А мы-то так сроднились с нашим малотранспортабельным зверем! Мы так беззаветно всю свою сознательную жизнь таскали за собою, а то и на себе это невнятное, но дорогое нам существо, не чувствуя тяжести и даже не задаваясь вопросом о высшем значении нашей добровольной обузы. <…> Так неужели же мы, обознавшись и сами того не замечая, волочили по жизни какой-то неодушевленный мешок неизвестно с чем? Нет, не может этого быть. Наш сурок с нами, и мы его не предадим (СИЗ, с. 41).

Существенное уточнение — не предадим, при этом твердо зная (благодаря Рубинштейну), что бетховенский «сурок» — это «обычный неправильный перевод»! Предлагаемое Рубинштейном узнавание — кроме узнавания в фантазме «своего» и родного — непременно предполагает узнавание и самой гротескной и абсурдной природы фантазма. И в этом — суть рефлексии Рубинштейна по отношению к прошлому вообще и ностальгии в частности. Он всегда четко дает понять, что с прошлым его (или нас) объединяет исключительно фантазм — вроде «Книги о вкусной и здоровой пище», оплакивания умершего диктатора, анекдотов о полумертвом Брежневе, бельевых меток, гонений на бородатых мужчин или воспоминаний об утонувшем в Волге тряпичном клоуне («Что я буду рассказывать о глубине своего отчаяния — кто же этого не знает?» — ПЗШ, с. 110). Именно благодаря фантазму прошлое исполнено красоты и трогательности, именно разделенность фантазма придает ушедшим временам статус «общепризнанной» реальности, но… Но не стоит и пытаться убеждать себя и других в том, что фантазм и есть то подлинное, идеальное и возвышенное, та правда жизни, без которой жить невмоготу. Нет, фантазм есть фантазм — и потому теплота его перемешана с репрессивностью, а трогательность с насилием — как в череде эпитетов, описывающих советский кинотеатр: «И это явилось сокрушительным ударом по старому советскому, тоталитарному, репрессивному, тупому, провинциальному, убогому, теплому, родному и любимому кинотеатру».

Не случайно, формулируя свои отношения с прошлым, Рубинштейн непременно прибегает к двойным, ритмически сбалансированным конструкциям: «Горевать… не стоит.
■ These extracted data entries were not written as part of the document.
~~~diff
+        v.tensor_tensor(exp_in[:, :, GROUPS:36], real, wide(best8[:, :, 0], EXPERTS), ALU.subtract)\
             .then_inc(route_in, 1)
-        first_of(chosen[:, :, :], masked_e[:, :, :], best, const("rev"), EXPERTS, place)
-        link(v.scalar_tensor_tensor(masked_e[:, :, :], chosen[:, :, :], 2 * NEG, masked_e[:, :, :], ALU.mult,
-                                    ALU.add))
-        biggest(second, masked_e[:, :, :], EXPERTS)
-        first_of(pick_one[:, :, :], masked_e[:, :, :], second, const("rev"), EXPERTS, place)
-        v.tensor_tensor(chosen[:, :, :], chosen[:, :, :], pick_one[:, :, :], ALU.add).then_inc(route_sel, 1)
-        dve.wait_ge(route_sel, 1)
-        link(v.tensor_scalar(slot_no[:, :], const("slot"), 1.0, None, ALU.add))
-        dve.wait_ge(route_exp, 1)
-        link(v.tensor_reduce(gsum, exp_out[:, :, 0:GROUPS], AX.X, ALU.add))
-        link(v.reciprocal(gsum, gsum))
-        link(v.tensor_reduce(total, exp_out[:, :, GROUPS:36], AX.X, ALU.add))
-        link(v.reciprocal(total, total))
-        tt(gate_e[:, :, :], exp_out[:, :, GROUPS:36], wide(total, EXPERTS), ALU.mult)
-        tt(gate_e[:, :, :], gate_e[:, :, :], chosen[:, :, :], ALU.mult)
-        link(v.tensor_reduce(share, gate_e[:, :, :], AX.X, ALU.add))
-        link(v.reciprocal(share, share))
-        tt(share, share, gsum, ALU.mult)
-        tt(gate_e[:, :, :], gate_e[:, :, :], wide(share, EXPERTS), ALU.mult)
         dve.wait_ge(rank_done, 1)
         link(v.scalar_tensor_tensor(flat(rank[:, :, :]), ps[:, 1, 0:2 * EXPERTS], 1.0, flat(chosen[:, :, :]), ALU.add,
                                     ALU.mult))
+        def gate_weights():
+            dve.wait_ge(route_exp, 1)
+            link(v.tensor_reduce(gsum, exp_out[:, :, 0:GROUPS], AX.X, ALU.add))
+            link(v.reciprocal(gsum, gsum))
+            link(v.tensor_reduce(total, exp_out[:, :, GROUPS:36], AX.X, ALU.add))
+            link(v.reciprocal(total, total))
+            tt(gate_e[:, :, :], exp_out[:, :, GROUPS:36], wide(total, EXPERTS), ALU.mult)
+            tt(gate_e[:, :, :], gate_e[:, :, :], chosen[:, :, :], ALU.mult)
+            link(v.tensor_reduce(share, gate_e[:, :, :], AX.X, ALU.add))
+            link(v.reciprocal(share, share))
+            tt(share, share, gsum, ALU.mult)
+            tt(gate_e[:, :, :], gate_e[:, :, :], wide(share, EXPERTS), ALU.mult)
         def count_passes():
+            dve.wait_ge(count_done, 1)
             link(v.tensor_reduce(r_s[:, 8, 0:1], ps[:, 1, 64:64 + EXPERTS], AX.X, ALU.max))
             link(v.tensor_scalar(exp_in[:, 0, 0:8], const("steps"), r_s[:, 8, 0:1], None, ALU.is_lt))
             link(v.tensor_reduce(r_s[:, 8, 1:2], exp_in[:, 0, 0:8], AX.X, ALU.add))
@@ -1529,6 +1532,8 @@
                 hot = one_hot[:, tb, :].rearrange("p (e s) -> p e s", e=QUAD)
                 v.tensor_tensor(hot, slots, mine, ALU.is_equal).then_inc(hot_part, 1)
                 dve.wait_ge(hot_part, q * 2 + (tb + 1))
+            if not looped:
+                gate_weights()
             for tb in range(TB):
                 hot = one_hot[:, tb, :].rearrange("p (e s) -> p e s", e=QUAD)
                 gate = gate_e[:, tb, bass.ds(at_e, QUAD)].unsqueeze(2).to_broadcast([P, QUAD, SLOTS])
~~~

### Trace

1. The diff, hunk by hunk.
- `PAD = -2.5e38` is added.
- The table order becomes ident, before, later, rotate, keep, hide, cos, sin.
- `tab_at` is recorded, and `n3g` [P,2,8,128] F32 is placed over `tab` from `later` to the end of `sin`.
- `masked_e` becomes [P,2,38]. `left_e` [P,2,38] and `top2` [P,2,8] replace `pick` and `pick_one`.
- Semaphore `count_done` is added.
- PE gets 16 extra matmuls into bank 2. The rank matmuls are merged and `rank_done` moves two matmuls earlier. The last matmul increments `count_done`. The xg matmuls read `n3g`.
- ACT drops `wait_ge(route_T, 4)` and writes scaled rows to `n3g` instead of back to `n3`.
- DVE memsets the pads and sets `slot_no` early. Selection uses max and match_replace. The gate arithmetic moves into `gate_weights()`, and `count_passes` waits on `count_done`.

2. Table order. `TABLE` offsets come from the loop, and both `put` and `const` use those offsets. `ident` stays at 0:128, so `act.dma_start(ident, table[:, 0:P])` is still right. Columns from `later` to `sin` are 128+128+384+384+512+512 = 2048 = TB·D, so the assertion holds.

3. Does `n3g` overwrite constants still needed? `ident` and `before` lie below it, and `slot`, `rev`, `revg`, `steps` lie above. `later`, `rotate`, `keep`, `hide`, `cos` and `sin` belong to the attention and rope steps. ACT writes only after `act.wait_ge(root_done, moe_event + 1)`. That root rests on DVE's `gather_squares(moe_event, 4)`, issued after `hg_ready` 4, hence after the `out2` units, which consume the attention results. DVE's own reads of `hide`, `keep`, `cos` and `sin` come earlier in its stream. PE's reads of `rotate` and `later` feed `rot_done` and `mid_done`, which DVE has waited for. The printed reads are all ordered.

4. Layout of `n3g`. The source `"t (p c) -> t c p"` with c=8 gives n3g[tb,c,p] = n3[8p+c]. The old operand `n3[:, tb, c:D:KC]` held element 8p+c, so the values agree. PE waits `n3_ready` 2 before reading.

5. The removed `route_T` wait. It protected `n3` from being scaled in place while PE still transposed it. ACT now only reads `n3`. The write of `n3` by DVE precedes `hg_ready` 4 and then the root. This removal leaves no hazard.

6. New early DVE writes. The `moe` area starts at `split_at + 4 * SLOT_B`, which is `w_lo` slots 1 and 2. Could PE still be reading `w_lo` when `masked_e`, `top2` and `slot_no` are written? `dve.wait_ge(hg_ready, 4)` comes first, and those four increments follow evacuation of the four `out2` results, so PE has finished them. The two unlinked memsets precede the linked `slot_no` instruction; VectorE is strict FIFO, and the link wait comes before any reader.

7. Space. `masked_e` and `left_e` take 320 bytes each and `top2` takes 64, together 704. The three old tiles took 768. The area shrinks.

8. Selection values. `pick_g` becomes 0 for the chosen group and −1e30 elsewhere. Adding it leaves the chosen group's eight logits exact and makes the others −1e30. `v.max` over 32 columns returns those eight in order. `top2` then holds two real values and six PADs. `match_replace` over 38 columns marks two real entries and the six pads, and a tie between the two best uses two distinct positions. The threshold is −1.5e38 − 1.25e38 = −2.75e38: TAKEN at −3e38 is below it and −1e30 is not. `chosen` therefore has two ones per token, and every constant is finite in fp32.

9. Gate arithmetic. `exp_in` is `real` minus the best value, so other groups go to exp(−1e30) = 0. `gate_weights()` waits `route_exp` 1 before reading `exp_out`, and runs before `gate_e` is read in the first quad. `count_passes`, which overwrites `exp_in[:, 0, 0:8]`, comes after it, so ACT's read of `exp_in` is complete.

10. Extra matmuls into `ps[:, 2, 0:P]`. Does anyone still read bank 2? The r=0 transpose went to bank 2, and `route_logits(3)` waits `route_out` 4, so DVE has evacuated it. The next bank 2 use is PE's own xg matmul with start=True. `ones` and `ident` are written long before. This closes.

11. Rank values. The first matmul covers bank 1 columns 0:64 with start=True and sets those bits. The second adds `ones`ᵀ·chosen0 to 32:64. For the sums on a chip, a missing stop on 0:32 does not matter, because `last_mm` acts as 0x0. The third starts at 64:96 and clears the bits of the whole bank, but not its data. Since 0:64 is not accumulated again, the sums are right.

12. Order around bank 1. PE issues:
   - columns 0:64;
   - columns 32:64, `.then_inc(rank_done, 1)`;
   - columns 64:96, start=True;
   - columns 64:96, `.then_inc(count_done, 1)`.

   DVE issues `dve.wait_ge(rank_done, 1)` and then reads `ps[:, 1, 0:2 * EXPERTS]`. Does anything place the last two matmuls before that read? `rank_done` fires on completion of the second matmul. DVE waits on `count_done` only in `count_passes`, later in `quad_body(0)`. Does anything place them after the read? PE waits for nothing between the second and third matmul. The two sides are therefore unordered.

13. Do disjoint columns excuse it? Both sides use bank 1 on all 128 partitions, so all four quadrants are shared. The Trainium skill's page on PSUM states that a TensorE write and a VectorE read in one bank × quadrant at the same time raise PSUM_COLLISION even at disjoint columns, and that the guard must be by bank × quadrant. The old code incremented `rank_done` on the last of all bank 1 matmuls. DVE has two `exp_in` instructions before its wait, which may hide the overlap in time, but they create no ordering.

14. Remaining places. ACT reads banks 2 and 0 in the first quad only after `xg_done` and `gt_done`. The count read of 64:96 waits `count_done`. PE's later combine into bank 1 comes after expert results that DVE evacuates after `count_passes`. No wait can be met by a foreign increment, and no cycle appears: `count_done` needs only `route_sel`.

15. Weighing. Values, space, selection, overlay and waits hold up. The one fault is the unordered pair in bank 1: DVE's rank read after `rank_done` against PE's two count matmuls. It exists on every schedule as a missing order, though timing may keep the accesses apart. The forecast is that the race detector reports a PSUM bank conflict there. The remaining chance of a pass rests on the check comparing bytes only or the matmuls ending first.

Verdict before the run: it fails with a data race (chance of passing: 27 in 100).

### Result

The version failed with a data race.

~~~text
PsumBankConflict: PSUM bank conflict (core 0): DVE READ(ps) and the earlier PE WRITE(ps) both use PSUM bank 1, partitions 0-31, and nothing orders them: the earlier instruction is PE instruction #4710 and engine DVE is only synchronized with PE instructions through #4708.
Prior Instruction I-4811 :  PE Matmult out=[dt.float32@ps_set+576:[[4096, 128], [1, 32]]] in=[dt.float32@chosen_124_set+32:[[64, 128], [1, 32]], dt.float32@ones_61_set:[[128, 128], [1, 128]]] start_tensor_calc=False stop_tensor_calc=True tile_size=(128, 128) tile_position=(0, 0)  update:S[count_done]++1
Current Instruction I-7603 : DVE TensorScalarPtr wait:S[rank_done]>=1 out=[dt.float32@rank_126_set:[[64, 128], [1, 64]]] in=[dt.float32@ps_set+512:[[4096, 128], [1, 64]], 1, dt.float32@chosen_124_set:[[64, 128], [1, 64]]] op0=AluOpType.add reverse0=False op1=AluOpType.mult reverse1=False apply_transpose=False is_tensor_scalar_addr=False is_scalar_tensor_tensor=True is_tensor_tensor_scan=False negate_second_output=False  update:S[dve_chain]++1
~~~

Забывать — тоже…» — или: «Тоскую ли я об этом времени? Нет, конечно. Считаю ли его потерянным? Конечно же нет» (ПЗШ, с. 242).

Однако рядом с этими максимами у Рубинштейна появляется — скорее в шутку, чем всерьез, — антинабоковский призыв: «Память, молчи!» (ПЗШ, с. 111). Почему вдруг возникает такое заклинание, пусть и ироническое? Почему печальным спутником комического фантазма у Рубинштейна довольно часто оказывается жалость? «Меня до сих пор охватывает спазм острой жалости к этим людям в заштопанных фраках и облысевших бархатных платьях, поющих и играющих непонятно для кого…» (ПЗШ, с. 209); «…я не испытывал ничего, кроме щемящей жалости… Мне почему-то всегда было жалко родителей» (ПЗШ, с. 51); «До слез жалко девочку, которая не забудет этого ужаса никогда. Но Деда Мороза почему-то жальче» (ПЗШ, с. 52).

Более того, жалость в эссе Рубинштейна часто граничит со страхом: «Все страшно. И в детстве, и потом. С возрастом страх не исчезает, а лишь опускается все глубже и глубже» («О страхах»[930]). «Ужас. Ужас и стыд», — добавляет он через строчку после процитированного пассажа о музыкантах. Об ужасе напоминает и описанный им памятник сожженным книгам в Берлине, обращенный не ввысь, а вглубь земли («памятник неспокойному подсознанию», по определению автора), погромные карикатуры в советских и нацистских «юмористических» изданиях («О сатире и юморе», ПЗШ, с. 120–123), борьба с космополитизмом и смерть Сталина («Долгие проводы», ПЗШ, с. 230–234), семисвечники, то и дело попадающиеся на современной берлинской барахолке («Уже как дома» — СИЗ, с. 48–50), пожилые российские еврейки, чувствующие себя «как дома» в уютном пригороде под названием Дахау… (там же).